Saturday, December 20, 2014

Dow to Peak in 2015

Rooted within a long-term forecast rendered 4-years ago, we have been watching the year 2015 as a potential time-frame in which the Dow could peak and put an end to the bull market in equities.

If the fed-engineered bubble in equities does not burst sometime in 2015, the next most likely time-frame in which it is most likely do so is in 2021; if 2015 marks a top however, 2021 could then provide a time-frame for a low period in the grand scheme of things.
4-years ago, with the Dow trading at the 11,400 level, our forecast clearly defined further upside to wave-A, followed by a decline to wave-b in 2012, and then another powerful wave-C of B rally toward fresh new highs in 2015.

Apart from minor adjustments to the visual amplitudes rendered some 4-years ago, this is for the most part, exactly what happened, and this is precisely where we find the Dow Jones Industrials trading today.

In viewing the same chart today, you’ll see that the still rising A-wave in 2010 peaked well prior to reaching the upper trend channel boundary.

Thereafter, though rather shallow for a primary degree B-wave decline, the market pulled back sharply heading into 2012 but found a semi-permanent support base upon retesting mid-channel support.

As we close in on 2015, the primary C-wave up (of the larger cycle degree B-wave) has been a rather vertical affair, producing three solid years of parabolic run up - enabling price to breakout out above the long-term upper trend channel boundary of resistance to new historic highs.
When it comes to market forecasts, one should never come to expect an exact level of precision nor rely upon such to trade/invest their hard-earned savings or speculative capital.

Future price action can and will change forecasting dynamics, despite the occasional accuracy of such forecasts. More importantly, due their varied and subjective dynamics, we cannot rely upon Elliott Waves nor Fibonacci time projections as a means by which to trade or invest.

As we’ve been stating for years, Elliott Wave Theory is in our opinion, one of the very best set of technical tools with which to effectually provide a general framework for tracking the progression of a price series however, – ELLIOTT WAVE THEORY IS NOT A VIABLE TRADING OR INVESTMENT STRATEGY.

So what is the plan for avoiding another crash or missing further upside? It’s quite simple. Stick with a time-frame specific trend-trading strategy that will effectively alert you when it’s time to reverse course.
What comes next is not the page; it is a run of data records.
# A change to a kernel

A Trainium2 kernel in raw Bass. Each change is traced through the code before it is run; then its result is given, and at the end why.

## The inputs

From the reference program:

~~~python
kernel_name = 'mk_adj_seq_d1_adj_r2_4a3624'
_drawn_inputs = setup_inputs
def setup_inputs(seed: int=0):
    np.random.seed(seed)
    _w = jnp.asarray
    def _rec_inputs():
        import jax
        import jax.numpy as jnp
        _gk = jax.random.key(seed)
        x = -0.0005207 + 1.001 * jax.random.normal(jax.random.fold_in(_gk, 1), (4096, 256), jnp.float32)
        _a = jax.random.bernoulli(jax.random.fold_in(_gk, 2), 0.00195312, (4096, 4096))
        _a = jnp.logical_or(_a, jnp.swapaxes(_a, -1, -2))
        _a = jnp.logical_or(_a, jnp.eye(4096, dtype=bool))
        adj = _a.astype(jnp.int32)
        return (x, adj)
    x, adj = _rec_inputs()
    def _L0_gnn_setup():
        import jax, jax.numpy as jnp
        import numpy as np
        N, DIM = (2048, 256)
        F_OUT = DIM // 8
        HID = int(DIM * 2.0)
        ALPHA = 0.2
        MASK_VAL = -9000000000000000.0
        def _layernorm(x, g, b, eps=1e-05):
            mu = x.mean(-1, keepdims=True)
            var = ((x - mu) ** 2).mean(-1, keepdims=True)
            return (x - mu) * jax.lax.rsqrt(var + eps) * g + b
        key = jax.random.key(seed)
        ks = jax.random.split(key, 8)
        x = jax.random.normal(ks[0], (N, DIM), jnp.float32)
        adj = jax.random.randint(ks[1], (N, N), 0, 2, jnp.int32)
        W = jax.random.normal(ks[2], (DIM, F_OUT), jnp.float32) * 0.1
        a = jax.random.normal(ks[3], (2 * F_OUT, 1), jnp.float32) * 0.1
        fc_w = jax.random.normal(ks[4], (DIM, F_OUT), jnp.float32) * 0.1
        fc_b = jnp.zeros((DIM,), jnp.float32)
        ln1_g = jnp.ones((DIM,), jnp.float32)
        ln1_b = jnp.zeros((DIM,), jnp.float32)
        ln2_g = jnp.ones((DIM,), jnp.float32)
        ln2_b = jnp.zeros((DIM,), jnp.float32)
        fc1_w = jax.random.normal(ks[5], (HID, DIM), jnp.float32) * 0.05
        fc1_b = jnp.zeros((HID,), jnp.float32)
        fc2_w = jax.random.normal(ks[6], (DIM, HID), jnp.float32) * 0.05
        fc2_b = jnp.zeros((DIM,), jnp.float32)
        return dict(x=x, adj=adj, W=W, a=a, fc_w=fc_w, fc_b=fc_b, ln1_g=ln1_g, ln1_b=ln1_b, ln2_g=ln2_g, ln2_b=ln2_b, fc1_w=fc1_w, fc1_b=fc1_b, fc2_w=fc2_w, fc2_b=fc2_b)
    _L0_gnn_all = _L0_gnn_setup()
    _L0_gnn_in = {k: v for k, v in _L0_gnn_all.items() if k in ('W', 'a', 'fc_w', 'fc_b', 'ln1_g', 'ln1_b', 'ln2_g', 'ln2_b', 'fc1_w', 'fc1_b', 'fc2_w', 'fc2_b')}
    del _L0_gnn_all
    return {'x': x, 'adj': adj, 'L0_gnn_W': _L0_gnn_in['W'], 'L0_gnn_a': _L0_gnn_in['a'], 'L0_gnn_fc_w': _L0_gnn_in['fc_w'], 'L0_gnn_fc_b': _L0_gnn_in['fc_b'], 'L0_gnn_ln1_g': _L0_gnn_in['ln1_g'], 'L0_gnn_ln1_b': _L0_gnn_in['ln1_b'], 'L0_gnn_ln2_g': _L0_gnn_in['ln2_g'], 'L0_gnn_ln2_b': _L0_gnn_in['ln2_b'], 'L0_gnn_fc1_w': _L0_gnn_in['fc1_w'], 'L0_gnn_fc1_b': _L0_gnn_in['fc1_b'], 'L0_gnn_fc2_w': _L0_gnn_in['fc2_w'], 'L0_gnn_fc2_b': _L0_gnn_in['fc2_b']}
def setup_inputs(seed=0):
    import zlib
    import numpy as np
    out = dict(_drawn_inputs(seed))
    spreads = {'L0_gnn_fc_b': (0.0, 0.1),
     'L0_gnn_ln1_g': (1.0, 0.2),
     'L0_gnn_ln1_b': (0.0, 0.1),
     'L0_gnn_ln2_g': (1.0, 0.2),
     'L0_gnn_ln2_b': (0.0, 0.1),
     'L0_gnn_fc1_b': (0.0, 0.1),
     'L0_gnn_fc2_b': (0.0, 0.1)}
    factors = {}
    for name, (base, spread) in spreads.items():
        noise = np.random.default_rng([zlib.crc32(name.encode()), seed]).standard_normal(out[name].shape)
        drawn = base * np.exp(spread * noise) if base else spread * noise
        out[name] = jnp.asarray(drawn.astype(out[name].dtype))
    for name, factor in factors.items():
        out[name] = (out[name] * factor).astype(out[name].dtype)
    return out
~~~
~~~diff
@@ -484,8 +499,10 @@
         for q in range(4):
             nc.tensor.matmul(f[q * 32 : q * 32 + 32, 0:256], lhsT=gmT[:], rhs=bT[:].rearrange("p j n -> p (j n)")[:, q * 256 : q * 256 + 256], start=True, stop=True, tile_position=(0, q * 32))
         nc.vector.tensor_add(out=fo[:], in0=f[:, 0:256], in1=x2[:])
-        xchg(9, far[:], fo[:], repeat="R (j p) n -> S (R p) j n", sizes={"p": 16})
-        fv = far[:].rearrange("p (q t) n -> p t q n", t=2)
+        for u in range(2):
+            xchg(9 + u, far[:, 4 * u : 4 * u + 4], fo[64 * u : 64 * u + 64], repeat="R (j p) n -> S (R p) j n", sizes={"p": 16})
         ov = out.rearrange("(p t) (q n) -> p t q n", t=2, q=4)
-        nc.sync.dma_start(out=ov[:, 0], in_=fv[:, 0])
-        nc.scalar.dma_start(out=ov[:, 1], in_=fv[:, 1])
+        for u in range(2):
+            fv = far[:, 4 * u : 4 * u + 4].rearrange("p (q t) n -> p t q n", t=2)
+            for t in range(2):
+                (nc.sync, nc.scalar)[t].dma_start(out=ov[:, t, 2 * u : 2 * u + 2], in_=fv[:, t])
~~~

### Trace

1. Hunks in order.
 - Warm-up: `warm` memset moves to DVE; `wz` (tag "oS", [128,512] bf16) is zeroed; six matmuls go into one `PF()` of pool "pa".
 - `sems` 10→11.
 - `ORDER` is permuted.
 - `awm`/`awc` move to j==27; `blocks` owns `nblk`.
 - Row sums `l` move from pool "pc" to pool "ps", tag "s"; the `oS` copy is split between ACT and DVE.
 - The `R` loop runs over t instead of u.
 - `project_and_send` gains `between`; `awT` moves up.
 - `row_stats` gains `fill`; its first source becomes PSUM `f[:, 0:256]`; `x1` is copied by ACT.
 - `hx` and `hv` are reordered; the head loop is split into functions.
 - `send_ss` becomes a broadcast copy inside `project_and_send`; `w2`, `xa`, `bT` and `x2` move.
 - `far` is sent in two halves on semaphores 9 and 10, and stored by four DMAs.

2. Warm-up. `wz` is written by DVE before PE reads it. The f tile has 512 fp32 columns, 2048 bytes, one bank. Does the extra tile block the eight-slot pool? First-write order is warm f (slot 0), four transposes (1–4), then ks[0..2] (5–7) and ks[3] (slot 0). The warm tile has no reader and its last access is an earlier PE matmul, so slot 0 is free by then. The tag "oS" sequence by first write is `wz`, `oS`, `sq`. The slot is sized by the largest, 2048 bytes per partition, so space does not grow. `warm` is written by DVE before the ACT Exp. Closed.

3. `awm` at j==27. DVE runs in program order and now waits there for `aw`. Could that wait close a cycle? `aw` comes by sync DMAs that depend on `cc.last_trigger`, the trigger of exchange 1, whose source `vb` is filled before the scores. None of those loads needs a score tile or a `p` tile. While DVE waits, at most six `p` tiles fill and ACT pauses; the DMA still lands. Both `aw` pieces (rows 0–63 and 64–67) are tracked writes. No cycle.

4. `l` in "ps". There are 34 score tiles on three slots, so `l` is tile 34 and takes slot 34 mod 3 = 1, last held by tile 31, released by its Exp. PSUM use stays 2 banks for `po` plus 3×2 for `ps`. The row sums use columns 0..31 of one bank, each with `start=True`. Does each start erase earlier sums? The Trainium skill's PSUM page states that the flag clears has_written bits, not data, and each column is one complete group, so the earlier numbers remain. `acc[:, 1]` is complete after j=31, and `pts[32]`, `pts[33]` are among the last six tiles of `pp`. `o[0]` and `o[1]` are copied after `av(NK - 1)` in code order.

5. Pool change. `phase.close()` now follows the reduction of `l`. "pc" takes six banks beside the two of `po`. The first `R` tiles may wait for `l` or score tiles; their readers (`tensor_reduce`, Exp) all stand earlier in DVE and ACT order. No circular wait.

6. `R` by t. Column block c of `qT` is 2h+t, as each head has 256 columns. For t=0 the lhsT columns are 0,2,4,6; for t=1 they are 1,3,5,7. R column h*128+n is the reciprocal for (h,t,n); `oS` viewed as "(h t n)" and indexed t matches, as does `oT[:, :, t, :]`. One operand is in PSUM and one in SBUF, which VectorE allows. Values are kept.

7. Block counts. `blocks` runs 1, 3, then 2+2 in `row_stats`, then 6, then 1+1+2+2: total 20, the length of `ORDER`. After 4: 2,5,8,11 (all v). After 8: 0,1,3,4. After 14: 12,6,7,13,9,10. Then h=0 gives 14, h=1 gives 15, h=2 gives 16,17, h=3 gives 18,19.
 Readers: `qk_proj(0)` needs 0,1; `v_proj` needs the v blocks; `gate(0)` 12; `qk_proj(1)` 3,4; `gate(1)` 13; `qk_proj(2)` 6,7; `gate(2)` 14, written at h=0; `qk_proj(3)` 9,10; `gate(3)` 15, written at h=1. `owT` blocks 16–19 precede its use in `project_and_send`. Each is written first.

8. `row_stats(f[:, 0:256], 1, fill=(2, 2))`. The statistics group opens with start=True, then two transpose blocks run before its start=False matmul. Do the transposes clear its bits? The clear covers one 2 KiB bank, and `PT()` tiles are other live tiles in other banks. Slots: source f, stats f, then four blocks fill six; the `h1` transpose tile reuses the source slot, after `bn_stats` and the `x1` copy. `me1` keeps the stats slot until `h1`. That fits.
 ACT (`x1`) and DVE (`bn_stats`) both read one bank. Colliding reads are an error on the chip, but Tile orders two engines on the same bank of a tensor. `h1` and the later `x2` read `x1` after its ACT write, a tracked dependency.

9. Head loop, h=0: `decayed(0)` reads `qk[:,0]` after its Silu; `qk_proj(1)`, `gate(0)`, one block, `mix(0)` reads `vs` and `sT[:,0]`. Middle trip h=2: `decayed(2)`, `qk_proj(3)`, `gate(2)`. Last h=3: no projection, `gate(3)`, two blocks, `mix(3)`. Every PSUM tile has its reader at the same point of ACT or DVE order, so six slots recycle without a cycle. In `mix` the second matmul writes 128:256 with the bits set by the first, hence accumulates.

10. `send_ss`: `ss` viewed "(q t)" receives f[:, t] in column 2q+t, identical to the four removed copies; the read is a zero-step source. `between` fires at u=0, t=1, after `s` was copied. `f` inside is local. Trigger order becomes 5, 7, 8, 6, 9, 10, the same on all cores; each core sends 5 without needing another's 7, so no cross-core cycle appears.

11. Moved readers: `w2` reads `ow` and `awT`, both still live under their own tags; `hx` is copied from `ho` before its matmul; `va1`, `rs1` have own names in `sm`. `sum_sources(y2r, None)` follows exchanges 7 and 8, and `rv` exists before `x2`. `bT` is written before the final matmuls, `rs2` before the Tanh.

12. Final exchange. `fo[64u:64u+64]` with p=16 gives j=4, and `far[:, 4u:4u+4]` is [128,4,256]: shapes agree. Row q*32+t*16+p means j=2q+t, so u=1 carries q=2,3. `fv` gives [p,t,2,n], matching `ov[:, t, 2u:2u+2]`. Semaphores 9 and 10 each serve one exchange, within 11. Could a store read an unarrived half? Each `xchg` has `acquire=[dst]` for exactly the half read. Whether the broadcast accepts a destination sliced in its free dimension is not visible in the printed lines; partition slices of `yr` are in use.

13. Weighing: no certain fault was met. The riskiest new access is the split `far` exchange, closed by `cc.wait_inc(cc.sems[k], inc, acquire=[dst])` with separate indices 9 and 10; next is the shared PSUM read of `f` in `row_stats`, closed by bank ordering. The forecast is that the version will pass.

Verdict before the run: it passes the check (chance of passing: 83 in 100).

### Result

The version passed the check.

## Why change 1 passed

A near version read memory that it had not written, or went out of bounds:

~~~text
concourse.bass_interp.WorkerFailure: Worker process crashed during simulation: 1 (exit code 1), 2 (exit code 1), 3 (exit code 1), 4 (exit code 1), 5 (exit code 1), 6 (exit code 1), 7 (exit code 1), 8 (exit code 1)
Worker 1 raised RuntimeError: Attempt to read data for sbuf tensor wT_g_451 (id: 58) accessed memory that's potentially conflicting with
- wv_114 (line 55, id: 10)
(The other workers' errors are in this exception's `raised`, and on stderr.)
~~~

Maintaining the discipline to act upon such a strategy is in our view the most important essential ingredient needed to keep one-step ahead of the markets.

That said, if your mind is now stuck on the plausibility of the equity bubble bursting sometime in 2015 – or in contrast, a possible stock market boom continuing well north of Dow 20K into the 2021 timeframe, you’re probably thinking…

…Okay Joe, so how in the hell do you propose I position my funds for what you suggest might unfold in the future?
It's all well and good that both of these outcomes are viable, but how in God's name am I supposed to know which one of these propositions to go with?
Do you have some kind of system or something that tells you when to get out of dodge and when to get back in on the long side?
What am I supposed to do if you're wrong about everything?
I remember back in 1995 when you Elliott Wave people said the stock market was at the crest of a bear market tidal wave. You were all dead wrong then, and numerous times since.
Instead of a bear market, the Dow more than quadrupled by 1999. How are you going to deal with another profound forecasting disaster of such magnitude?

To answer the above questions in short: 
 Firstly, we suggest positioning ones speculative/investment funds in tandem with a rules-based trading/investment methodology that has proven to be profitable over varied market cycles. 
  • No one knows which forecast (if any) will come to fruition thus, the necessity to adopt a disciplined strategy. Such a strategy will guide you to automatically adapt and adjust – enabling you to trade and always remain invested in harmony with the time-frame specific trends in force.
  • Yes, we employ an automated rules based trading methodology that systematically positions us on the right side of the markets, and gets us out of the market (or short) before things start getting ugly.
  • When our methodology is wrong, it will simply correct itself far in advance of doing any major damage to our account balances and equity curves.
  • Lastly, we are not the same Elliott wave people who forecast the onset of a great bear market in 1995. We are the next generation of Elliott Wave. Embracing the discipline of flexibility in forward vision along with applied strategic automation is what sets us apart from most others. As the markets change, so do our forecasts and positions. In our book, price action rules. As such, it is impossible for us to endure a forecasting blunder to the magnitude described.